### EXERCISE DIRECTIONS
Search each line of the data for the word "separate"; copy every line where it is found.

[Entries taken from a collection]
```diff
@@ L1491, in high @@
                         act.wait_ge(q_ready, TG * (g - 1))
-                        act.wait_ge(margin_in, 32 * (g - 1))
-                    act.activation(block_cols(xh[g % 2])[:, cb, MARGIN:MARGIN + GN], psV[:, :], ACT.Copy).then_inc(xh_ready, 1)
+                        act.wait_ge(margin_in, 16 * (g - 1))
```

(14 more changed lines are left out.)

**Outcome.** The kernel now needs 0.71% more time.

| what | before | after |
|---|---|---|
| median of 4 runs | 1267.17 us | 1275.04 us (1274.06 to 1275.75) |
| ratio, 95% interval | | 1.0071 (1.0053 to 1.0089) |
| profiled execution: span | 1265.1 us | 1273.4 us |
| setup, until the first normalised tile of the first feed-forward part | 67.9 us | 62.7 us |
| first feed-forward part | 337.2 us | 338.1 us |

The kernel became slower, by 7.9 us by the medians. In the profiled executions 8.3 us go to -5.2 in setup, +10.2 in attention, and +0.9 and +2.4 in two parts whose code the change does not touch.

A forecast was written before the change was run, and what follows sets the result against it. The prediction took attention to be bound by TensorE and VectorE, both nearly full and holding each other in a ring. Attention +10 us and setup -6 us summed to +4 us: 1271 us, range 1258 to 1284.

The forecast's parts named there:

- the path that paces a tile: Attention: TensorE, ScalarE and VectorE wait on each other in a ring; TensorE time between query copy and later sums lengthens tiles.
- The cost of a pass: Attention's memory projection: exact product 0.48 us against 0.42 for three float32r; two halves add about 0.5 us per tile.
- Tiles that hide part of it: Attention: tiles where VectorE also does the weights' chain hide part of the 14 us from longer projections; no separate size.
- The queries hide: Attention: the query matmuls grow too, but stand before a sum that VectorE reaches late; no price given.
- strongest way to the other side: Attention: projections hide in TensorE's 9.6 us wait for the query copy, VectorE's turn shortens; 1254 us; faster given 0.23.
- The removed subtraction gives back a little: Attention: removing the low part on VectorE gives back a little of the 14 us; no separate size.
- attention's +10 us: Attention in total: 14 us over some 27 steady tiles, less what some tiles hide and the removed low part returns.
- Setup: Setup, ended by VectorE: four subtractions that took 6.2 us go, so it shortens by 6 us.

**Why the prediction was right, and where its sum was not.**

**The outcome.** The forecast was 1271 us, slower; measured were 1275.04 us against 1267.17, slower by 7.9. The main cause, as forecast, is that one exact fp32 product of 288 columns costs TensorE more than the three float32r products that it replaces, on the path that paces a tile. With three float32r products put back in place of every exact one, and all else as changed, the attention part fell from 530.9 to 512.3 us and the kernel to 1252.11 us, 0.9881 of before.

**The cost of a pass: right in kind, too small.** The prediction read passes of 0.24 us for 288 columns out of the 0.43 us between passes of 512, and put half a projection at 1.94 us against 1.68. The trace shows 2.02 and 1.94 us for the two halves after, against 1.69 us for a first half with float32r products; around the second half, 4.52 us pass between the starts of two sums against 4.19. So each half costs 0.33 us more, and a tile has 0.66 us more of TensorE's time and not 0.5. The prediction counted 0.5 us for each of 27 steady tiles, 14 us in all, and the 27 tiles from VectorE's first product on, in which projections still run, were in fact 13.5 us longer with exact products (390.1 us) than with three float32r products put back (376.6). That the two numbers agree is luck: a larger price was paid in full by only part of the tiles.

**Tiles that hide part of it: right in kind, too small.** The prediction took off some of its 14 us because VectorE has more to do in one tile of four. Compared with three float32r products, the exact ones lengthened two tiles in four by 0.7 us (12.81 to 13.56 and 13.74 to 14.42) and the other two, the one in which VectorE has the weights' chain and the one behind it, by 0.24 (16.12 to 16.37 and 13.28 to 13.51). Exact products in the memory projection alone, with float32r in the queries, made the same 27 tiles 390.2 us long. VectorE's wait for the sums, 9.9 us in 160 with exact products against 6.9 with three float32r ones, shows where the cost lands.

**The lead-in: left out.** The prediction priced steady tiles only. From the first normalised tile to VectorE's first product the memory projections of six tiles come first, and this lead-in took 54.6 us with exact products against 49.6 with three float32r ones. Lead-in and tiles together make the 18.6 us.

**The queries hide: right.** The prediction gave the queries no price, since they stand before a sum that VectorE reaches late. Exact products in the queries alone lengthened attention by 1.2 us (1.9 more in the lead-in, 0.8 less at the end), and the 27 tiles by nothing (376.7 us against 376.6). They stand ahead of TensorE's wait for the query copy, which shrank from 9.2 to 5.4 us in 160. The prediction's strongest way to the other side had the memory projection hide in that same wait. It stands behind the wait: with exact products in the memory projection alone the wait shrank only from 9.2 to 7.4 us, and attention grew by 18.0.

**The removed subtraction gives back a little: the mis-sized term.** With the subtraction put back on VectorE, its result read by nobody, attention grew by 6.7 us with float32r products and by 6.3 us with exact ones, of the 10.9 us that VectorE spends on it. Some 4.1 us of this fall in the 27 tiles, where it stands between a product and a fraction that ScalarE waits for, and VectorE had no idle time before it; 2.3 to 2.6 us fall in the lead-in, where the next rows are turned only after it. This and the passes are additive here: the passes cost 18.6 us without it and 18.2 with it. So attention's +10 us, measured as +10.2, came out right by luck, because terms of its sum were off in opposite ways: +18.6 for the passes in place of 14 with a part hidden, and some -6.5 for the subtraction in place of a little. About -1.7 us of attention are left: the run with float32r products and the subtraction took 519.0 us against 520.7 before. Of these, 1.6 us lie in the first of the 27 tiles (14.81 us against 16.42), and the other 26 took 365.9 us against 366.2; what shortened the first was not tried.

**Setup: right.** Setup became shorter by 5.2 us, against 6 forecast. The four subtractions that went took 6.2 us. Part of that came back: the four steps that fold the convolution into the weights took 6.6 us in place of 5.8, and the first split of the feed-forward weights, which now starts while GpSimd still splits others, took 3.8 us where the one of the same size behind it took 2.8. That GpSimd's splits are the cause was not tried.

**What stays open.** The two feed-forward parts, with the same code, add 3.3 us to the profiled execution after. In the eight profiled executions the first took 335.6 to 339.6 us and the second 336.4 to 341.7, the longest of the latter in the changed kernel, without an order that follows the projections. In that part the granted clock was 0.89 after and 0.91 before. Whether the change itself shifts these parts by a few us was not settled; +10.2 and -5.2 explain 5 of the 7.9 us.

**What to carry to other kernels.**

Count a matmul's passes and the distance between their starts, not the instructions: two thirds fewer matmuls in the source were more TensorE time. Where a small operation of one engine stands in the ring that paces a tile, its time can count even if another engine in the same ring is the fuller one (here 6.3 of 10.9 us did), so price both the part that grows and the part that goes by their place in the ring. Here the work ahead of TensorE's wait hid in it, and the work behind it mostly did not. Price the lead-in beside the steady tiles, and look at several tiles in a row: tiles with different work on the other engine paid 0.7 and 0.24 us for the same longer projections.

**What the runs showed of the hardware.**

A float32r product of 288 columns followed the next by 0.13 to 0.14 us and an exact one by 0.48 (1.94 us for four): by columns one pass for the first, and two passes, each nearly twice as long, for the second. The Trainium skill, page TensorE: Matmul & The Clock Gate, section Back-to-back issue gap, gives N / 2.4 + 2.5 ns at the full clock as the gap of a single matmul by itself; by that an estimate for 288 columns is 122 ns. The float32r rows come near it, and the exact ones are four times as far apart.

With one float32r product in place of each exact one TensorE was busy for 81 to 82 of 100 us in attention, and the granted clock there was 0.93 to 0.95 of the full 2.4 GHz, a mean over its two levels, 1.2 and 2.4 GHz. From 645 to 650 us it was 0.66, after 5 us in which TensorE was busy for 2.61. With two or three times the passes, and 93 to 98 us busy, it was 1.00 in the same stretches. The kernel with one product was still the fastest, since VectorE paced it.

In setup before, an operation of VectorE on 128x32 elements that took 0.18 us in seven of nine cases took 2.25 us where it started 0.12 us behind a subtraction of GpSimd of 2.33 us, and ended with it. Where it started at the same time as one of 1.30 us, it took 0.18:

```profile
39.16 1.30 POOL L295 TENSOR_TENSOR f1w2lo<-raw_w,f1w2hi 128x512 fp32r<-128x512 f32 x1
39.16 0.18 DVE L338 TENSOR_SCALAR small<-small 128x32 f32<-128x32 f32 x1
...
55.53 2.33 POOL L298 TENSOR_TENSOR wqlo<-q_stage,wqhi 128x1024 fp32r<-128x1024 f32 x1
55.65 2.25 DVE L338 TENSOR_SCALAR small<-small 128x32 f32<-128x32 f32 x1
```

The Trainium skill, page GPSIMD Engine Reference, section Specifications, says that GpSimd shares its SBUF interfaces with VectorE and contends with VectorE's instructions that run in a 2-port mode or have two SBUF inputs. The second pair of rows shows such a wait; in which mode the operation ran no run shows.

...

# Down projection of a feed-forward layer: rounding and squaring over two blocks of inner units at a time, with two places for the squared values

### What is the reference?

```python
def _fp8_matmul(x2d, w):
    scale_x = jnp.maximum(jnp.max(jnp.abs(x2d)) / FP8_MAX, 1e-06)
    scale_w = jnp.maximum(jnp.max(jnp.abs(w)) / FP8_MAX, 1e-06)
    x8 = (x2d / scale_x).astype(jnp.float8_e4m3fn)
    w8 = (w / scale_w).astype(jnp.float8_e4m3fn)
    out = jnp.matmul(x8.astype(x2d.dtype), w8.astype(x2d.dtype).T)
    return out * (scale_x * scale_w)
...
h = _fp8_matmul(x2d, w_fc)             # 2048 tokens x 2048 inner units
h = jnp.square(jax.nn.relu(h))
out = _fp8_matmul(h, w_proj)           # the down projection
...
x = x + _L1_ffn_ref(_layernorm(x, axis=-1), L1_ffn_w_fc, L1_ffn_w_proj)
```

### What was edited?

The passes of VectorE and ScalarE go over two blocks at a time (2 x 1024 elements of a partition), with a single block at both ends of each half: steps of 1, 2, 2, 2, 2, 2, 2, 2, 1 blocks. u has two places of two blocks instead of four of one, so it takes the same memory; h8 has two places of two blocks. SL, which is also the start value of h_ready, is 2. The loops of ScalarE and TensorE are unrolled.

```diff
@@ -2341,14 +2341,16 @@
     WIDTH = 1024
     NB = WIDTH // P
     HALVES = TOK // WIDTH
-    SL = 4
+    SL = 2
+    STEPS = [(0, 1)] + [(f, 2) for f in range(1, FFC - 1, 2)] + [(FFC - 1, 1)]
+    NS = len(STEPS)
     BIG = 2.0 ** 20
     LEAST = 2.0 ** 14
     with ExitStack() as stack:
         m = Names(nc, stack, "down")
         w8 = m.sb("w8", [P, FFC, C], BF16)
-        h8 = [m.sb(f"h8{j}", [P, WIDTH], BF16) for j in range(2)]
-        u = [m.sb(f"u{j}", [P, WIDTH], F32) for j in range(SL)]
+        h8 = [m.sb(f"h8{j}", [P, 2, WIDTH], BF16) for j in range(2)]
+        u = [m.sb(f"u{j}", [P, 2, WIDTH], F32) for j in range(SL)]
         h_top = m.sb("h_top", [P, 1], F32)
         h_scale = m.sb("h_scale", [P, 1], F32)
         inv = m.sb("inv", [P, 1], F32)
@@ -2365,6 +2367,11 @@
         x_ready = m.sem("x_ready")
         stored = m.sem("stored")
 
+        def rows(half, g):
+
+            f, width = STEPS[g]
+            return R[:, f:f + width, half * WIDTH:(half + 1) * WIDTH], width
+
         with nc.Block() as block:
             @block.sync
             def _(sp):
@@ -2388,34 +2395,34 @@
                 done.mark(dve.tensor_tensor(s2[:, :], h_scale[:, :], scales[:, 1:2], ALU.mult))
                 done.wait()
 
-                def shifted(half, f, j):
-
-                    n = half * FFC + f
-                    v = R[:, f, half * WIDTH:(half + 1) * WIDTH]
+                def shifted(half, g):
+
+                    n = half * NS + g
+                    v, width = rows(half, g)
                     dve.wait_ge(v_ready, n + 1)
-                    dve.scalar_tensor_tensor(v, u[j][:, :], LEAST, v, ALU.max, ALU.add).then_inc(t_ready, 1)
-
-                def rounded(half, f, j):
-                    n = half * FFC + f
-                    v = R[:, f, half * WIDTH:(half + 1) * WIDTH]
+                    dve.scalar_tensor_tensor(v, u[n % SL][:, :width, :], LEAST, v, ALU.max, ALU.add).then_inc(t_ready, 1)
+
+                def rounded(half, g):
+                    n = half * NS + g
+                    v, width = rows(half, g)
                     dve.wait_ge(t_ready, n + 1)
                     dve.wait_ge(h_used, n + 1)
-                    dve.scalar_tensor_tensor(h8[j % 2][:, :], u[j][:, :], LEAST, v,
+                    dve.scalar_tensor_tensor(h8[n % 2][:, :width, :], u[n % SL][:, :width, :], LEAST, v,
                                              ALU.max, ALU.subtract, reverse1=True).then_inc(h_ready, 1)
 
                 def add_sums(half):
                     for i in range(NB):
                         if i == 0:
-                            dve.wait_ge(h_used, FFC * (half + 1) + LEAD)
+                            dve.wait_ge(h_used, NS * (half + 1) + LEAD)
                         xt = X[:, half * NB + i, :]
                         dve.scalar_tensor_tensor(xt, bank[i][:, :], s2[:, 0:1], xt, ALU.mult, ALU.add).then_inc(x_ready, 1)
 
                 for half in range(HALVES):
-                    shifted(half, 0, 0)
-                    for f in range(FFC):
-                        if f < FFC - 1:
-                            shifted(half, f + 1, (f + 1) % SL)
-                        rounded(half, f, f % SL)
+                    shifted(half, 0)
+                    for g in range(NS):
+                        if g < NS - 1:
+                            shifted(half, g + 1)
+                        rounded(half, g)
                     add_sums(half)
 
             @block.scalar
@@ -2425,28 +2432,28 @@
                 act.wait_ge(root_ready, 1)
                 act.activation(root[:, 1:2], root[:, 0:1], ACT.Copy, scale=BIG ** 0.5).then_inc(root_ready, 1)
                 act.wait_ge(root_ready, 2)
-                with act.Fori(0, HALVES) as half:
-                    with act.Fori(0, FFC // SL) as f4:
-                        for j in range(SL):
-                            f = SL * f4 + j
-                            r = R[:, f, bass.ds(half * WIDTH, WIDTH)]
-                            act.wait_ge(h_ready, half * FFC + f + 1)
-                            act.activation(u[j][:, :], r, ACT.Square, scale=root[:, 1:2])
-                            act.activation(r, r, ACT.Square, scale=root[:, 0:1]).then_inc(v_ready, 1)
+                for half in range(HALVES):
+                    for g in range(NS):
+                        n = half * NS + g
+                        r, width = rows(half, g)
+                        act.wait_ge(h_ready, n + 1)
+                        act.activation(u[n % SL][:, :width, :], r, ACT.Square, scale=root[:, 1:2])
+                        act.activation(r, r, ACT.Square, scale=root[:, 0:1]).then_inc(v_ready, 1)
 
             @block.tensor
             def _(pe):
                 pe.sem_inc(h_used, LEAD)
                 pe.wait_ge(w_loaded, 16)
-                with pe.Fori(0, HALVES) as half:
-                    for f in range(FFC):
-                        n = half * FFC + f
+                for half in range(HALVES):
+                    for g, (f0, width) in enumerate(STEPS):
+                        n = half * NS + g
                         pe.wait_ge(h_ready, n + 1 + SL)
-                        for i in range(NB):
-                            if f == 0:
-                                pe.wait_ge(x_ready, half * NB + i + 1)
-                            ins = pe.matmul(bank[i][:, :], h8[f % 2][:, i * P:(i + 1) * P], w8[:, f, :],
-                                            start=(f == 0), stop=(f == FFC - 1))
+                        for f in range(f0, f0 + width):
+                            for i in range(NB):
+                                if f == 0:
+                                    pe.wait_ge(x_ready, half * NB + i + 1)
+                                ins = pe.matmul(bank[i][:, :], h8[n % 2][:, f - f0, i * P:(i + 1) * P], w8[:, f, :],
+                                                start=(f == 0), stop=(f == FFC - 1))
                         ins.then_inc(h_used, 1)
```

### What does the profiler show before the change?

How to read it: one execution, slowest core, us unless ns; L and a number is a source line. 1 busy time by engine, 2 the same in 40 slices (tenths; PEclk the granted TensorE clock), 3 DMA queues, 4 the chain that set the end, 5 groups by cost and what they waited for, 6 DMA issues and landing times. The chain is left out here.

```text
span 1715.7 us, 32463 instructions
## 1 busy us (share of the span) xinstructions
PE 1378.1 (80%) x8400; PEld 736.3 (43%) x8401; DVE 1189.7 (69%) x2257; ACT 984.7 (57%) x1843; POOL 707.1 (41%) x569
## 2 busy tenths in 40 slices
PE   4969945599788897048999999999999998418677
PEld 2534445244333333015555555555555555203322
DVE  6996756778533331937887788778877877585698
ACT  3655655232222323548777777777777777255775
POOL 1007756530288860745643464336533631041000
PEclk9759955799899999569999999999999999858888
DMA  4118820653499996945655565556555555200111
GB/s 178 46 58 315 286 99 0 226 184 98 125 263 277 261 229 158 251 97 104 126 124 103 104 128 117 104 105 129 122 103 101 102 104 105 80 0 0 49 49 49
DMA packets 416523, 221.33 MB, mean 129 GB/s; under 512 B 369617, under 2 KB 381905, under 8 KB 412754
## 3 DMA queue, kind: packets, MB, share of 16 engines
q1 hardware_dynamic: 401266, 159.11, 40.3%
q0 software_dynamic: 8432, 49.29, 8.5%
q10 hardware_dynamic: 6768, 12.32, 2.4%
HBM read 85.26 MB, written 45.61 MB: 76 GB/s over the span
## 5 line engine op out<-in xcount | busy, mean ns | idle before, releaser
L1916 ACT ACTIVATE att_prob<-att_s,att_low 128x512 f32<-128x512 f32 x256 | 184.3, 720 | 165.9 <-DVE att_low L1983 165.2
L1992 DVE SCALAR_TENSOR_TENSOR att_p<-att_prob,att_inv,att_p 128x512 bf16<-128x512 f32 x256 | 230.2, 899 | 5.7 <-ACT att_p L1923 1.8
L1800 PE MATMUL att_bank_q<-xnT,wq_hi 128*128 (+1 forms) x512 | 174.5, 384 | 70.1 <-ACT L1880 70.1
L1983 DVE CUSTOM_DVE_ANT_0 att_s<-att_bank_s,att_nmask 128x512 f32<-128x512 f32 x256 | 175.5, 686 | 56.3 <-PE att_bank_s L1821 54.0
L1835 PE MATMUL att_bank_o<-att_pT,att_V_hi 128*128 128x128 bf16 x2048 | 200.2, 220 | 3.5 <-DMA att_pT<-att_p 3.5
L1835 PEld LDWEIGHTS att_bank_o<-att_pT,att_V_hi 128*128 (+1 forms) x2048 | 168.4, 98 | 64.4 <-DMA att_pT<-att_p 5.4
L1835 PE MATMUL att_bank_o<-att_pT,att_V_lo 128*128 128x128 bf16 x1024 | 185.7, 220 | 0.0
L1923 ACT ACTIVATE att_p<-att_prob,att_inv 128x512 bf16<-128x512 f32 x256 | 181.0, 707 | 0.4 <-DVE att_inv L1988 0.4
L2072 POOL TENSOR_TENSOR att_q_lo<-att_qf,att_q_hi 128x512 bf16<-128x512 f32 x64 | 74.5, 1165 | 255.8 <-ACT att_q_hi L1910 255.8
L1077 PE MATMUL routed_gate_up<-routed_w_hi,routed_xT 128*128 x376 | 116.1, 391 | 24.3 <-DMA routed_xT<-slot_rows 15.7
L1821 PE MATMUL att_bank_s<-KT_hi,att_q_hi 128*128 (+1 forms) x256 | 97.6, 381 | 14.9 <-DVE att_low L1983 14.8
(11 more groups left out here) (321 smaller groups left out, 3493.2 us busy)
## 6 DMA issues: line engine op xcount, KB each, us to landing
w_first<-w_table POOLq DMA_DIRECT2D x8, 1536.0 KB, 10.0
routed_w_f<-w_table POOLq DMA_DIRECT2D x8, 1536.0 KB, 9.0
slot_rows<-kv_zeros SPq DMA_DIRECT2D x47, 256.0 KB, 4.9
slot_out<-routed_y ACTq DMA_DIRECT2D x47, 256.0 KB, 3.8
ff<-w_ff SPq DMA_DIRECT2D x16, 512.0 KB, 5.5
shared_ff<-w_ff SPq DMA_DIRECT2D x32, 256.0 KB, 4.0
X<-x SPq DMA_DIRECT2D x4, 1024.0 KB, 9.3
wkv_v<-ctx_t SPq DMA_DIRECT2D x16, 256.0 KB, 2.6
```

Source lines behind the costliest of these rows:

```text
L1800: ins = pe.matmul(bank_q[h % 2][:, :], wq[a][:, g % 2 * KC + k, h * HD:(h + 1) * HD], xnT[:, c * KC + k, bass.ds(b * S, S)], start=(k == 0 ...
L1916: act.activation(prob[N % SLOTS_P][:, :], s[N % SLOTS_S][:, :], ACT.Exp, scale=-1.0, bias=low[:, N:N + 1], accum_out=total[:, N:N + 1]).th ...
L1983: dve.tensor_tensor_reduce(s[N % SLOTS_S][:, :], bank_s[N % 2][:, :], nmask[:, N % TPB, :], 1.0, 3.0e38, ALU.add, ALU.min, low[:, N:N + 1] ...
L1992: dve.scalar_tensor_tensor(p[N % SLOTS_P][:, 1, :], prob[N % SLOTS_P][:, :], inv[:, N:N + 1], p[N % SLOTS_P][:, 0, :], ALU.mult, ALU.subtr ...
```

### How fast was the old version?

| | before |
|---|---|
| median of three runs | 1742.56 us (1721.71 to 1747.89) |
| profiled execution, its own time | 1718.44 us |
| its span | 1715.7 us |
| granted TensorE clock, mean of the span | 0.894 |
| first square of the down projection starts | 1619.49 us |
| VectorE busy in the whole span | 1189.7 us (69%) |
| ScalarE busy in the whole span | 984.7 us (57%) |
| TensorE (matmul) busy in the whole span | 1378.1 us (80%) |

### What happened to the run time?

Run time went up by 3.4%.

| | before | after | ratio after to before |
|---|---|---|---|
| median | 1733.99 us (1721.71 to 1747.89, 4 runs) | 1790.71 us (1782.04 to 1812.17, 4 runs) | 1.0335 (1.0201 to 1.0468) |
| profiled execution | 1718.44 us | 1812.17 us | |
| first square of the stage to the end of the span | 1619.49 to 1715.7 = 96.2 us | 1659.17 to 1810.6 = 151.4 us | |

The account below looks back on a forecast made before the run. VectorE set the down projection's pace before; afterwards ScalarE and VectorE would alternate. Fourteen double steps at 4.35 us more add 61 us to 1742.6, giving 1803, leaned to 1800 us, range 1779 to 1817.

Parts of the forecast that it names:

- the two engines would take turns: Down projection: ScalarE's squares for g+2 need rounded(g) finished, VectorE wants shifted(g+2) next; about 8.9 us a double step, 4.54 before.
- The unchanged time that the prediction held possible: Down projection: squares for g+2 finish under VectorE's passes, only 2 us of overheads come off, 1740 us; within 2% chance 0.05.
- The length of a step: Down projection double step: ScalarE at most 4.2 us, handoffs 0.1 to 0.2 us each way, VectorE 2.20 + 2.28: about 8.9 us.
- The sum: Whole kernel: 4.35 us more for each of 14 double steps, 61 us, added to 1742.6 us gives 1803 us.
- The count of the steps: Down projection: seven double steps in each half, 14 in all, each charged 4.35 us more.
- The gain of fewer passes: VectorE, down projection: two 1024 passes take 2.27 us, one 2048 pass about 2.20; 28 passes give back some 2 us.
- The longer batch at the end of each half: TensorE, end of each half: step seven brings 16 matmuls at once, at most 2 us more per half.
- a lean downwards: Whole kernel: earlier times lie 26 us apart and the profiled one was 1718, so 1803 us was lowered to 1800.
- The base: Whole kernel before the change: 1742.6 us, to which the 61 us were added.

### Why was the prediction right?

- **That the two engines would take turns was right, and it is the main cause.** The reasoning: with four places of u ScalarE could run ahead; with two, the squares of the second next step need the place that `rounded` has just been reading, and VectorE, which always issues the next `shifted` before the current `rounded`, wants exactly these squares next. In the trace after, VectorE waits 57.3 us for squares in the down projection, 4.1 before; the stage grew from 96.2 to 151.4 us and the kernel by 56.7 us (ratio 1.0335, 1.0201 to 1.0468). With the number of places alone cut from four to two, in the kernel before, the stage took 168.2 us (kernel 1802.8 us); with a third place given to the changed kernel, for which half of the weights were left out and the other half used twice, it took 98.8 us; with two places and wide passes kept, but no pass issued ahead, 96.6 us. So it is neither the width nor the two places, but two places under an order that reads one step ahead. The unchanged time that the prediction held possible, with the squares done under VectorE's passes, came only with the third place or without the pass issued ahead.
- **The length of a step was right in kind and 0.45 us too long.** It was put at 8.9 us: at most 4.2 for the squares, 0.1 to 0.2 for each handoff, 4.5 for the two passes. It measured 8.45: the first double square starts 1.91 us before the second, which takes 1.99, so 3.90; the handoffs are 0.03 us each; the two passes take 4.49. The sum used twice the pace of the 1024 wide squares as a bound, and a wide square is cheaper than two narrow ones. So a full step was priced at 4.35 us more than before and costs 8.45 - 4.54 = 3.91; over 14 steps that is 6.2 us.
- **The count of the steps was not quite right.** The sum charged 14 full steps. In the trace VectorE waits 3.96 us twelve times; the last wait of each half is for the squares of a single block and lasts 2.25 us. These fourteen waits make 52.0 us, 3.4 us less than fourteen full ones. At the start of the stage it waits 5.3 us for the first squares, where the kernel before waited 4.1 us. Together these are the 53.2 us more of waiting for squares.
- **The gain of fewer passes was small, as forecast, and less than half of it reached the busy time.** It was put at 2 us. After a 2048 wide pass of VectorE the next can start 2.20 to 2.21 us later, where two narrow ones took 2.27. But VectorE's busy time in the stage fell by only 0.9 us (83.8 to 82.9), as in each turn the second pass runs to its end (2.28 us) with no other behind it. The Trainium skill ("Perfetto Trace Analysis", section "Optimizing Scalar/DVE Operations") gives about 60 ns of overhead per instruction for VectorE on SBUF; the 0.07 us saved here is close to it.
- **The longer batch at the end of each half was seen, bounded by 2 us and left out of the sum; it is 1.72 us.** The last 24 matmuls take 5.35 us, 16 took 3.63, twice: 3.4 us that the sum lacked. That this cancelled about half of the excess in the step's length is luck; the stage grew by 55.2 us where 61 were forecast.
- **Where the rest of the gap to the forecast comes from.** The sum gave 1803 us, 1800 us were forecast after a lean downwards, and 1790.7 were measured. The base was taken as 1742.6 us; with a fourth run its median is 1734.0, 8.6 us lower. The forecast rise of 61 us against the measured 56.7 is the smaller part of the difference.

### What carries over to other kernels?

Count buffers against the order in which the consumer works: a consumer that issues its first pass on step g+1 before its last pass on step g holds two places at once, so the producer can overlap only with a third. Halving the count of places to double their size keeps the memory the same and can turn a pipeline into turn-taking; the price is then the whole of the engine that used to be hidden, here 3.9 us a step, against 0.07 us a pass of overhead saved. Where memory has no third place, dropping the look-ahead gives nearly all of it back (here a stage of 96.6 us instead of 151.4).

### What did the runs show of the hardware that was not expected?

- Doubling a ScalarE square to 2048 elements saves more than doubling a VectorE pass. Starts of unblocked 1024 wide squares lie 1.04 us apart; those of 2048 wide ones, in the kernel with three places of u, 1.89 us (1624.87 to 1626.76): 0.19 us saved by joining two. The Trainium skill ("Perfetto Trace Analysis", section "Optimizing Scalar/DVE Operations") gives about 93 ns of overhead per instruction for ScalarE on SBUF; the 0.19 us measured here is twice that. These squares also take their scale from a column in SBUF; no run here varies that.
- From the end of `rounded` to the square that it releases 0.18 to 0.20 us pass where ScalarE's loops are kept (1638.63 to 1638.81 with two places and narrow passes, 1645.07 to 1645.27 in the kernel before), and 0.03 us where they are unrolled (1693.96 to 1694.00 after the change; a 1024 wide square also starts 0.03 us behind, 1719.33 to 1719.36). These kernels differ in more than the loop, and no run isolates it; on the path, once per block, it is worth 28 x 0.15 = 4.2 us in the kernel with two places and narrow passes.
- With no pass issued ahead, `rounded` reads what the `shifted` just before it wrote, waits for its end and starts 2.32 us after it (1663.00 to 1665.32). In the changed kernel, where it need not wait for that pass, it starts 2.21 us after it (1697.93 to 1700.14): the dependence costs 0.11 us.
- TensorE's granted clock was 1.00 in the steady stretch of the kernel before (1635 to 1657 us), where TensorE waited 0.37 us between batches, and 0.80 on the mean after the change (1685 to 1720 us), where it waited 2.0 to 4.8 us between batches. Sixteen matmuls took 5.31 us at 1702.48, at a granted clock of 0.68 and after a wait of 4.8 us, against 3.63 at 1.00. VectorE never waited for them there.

### THE COMPLETED TASK
- Tiles that hide part of it: Attention: tiles where VectorE also does the weights' chain hide part of the 14 us from longer projections; no separate size.
- The removed subtraction gives back a little: Attention: removing the low part on VectorE gives back a little of the 14 us; no separate size.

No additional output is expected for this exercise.